Yes, one payer would do something to improve continuity relative to multiple payers over time.

But we're still going to have issues related to, for example, interoperability of EHRs—perhaps even more so when there are no networks hemming people into shared HIT ecosystems.
(brief interruption for meeting with a student)
I deliberately raised all of these issues without mentioning the assertion of reimbursement at Medicare rates and no higher. That, and use of the VA formulary, are easy targets to critique, but they're policy considerations, not misreadings of the literature.
I'm not sure if Sanders leaning on this plan means he endorses 100% Medicare rates (his legislation is silent on this extremely consequential detail).

MedPAC says hospitals had an aggregate Medicare margin of -9.9% in 2017. medpac.gov/docs/default-s…
And if we're talking about policy considerations now, it appears that this plan does not account for the introduction of a universal long-term care benefit—a monumental omission.
The paper's applicability to the present debate is also complicated by the fact that it talks about "annual" savings without stipulating a spending growth rate (are we freezing rates? tying them to general inflation?) or doing any projection over ten years per policy norms.
Oh back to the literature for a hot second, I forgot about the fraud stuff.

We're just extrapolating from Taiwan's experience with moving to single-payer because reasons. (This is not how generalizability works.)
I'm not trying to be a pain in the ass, it just so happens that I am a pain in the ass.

This debate is important, and we're going to be having it for a long time yet. It's important that evidence put forward in service of this debate can stand up to rigorous evaluation.
Anyway, I will conclude by saying that this paper also provoked a very important question this morning, and I'm still unclear on the answer.
Appending this to the thread. We can have a discussion about capacity constraints, but then we have to get comfortable with the R-word.

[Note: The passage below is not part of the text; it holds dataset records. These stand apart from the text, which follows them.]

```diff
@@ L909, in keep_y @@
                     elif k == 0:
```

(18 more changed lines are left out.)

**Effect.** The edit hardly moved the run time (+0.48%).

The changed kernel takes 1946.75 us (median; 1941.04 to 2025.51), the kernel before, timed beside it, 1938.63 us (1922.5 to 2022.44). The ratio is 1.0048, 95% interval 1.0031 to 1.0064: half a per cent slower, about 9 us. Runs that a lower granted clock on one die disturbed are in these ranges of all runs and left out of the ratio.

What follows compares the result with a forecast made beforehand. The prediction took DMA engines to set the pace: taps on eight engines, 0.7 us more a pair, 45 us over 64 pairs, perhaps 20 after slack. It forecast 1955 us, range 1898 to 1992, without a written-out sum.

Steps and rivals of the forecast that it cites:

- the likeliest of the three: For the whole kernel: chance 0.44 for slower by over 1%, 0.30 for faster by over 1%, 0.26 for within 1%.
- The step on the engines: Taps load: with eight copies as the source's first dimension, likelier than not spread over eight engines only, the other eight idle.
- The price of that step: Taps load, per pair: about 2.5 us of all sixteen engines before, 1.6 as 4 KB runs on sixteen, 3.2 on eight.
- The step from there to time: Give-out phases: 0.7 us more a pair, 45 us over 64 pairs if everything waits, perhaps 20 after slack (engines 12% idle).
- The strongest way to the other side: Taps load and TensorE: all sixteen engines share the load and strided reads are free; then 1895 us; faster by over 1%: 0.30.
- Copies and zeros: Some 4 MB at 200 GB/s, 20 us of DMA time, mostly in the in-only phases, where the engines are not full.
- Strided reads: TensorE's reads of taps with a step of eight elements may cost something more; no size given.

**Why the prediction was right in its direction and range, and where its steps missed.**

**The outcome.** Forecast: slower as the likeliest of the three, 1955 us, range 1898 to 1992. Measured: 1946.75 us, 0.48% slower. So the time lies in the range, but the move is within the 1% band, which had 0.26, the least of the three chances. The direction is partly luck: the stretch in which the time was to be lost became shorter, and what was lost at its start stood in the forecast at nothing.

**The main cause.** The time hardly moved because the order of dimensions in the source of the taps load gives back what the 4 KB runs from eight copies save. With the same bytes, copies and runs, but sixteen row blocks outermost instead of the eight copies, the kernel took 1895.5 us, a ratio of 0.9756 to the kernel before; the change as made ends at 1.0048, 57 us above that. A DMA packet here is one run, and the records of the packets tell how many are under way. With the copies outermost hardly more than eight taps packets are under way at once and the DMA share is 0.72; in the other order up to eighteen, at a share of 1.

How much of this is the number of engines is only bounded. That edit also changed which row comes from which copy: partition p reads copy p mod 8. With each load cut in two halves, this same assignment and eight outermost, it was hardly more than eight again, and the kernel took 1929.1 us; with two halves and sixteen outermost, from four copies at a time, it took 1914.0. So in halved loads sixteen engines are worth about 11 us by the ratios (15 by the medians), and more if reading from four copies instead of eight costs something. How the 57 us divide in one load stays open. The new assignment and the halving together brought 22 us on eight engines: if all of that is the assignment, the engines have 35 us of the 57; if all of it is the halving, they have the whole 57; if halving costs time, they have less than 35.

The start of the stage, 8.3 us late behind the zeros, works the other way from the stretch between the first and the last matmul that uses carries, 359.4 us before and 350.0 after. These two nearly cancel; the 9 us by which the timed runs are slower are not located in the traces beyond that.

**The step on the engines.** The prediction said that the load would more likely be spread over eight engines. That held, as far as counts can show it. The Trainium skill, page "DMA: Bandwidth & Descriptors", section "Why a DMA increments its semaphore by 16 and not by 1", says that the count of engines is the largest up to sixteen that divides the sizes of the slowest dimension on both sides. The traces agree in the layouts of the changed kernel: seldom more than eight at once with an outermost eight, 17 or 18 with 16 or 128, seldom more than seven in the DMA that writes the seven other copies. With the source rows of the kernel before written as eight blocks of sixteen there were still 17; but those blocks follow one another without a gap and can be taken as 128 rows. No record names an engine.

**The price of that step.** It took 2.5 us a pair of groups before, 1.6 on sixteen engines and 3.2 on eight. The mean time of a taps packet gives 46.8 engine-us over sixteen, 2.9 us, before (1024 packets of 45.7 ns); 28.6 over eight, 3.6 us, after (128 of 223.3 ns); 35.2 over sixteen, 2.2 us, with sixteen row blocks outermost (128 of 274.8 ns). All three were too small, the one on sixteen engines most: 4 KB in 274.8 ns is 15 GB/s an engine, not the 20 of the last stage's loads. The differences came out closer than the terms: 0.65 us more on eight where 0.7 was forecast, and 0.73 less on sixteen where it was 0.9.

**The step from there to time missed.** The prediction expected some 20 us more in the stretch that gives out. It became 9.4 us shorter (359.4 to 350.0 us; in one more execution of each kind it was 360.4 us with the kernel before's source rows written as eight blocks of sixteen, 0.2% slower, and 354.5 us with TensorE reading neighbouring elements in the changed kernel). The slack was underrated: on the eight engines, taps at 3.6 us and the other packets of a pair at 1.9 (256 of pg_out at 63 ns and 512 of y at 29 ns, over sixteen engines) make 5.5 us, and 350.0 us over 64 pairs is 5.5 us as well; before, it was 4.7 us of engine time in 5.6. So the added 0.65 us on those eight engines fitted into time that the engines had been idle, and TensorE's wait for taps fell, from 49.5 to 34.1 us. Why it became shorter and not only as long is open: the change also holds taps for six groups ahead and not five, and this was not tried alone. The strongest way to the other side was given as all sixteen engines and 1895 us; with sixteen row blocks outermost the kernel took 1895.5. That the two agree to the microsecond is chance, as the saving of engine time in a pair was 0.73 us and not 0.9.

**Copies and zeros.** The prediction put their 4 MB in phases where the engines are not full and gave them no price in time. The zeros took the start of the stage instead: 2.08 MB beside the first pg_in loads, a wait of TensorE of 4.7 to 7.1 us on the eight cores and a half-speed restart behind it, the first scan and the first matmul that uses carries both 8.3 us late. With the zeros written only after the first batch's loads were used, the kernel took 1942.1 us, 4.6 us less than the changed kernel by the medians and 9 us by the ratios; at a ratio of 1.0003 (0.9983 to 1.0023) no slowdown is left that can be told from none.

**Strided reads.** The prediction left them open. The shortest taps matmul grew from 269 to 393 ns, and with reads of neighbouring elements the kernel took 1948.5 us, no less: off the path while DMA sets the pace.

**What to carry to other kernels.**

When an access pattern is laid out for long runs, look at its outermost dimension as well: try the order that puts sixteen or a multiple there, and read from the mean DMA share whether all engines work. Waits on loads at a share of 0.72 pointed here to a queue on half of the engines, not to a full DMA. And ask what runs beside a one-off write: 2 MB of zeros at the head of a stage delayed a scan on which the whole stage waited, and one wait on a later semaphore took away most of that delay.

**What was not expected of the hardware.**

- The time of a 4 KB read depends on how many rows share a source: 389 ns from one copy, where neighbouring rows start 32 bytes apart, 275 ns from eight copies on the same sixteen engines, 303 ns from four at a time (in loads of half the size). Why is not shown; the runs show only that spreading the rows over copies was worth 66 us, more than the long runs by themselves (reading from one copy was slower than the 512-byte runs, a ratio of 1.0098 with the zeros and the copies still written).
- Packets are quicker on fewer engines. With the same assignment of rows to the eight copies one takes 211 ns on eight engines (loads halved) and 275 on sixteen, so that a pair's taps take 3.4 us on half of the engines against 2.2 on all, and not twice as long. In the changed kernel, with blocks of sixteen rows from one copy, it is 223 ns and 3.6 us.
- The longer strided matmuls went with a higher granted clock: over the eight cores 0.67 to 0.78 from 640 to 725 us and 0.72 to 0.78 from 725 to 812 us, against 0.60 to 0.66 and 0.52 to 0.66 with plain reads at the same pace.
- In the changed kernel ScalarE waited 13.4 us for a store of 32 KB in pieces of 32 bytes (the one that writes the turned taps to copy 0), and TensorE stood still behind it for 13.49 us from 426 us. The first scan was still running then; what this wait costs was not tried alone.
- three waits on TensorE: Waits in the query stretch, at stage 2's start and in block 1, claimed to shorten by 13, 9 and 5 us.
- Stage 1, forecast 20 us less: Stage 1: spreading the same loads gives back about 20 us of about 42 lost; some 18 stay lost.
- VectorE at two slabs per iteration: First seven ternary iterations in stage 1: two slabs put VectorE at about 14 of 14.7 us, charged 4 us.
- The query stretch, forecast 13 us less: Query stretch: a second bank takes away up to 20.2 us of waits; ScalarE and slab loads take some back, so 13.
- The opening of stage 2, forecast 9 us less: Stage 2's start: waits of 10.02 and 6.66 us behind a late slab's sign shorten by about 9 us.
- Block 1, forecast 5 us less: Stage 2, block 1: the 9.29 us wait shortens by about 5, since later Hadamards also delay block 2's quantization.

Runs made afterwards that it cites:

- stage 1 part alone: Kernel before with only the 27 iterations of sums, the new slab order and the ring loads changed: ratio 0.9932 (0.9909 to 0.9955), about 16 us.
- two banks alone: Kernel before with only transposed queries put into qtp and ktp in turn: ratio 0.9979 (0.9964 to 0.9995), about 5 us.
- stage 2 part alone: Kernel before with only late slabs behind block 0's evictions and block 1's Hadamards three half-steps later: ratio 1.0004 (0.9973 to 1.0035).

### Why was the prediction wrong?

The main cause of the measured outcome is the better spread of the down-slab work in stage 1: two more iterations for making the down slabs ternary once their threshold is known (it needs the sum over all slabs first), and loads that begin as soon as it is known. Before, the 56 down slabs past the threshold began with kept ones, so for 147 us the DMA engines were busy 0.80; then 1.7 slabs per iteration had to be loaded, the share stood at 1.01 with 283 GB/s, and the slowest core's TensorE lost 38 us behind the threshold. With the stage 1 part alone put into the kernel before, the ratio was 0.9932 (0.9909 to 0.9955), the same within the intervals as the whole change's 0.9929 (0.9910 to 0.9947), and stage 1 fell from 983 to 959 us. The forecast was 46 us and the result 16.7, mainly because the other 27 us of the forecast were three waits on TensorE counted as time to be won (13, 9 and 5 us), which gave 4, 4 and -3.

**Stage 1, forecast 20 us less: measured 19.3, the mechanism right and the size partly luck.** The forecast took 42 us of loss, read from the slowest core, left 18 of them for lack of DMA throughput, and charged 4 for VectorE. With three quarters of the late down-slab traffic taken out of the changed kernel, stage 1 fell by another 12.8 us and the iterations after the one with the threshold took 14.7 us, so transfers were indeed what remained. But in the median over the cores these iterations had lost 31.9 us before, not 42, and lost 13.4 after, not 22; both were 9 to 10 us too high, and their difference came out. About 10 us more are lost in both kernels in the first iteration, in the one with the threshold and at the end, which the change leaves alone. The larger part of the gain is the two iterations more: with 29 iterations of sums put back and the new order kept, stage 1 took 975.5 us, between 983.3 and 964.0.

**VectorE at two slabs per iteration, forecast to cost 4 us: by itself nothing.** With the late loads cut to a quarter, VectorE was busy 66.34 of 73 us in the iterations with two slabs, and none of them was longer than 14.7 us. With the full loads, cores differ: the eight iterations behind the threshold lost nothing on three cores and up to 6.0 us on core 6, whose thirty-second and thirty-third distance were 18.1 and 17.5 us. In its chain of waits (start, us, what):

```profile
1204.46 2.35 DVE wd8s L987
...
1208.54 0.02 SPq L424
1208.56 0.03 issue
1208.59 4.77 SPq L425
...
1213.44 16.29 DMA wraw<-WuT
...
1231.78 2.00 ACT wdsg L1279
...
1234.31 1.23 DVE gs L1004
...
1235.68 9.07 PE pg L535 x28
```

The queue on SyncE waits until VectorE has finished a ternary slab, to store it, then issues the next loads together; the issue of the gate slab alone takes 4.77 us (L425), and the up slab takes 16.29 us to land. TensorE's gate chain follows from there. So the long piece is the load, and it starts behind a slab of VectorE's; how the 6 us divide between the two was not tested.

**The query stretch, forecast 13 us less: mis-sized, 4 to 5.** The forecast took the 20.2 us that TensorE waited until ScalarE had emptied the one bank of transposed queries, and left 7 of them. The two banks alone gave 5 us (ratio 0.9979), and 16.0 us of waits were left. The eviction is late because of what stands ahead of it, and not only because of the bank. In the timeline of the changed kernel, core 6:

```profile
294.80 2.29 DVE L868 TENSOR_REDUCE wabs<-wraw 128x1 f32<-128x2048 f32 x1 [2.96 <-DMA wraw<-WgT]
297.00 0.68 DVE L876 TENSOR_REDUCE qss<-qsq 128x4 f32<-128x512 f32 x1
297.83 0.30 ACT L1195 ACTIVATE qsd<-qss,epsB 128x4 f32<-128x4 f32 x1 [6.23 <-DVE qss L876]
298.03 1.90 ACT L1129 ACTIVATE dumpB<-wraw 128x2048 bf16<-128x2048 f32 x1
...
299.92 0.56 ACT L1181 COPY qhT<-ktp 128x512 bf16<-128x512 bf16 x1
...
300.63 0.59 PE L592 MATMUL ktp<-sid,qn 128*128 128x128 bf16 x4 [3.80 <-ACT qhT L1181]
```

And if these constraints *are* binding, it's going to erode the purported mortality and health benefits of coverage expansion.
I think there are real supply-side concerns (and that none of the candidates want to talk about them).

I also think that hospitals will find ways to change supply inputs to eke out those extra margins over the medium and long-term.
Attaching this, too. Ascribing all utilization increases to uninsured and underinsured populations is inconsistent with the literature, even if overall metrics look similar—it's cherry-picked evidence that troubled me most and that I aimed to highlight.

That selective application of existing research—not whether 100% Medicare rates is a reasonable policy decision, or how much we should expect administrative costs to fall—is where I would have expected peer review to intercede.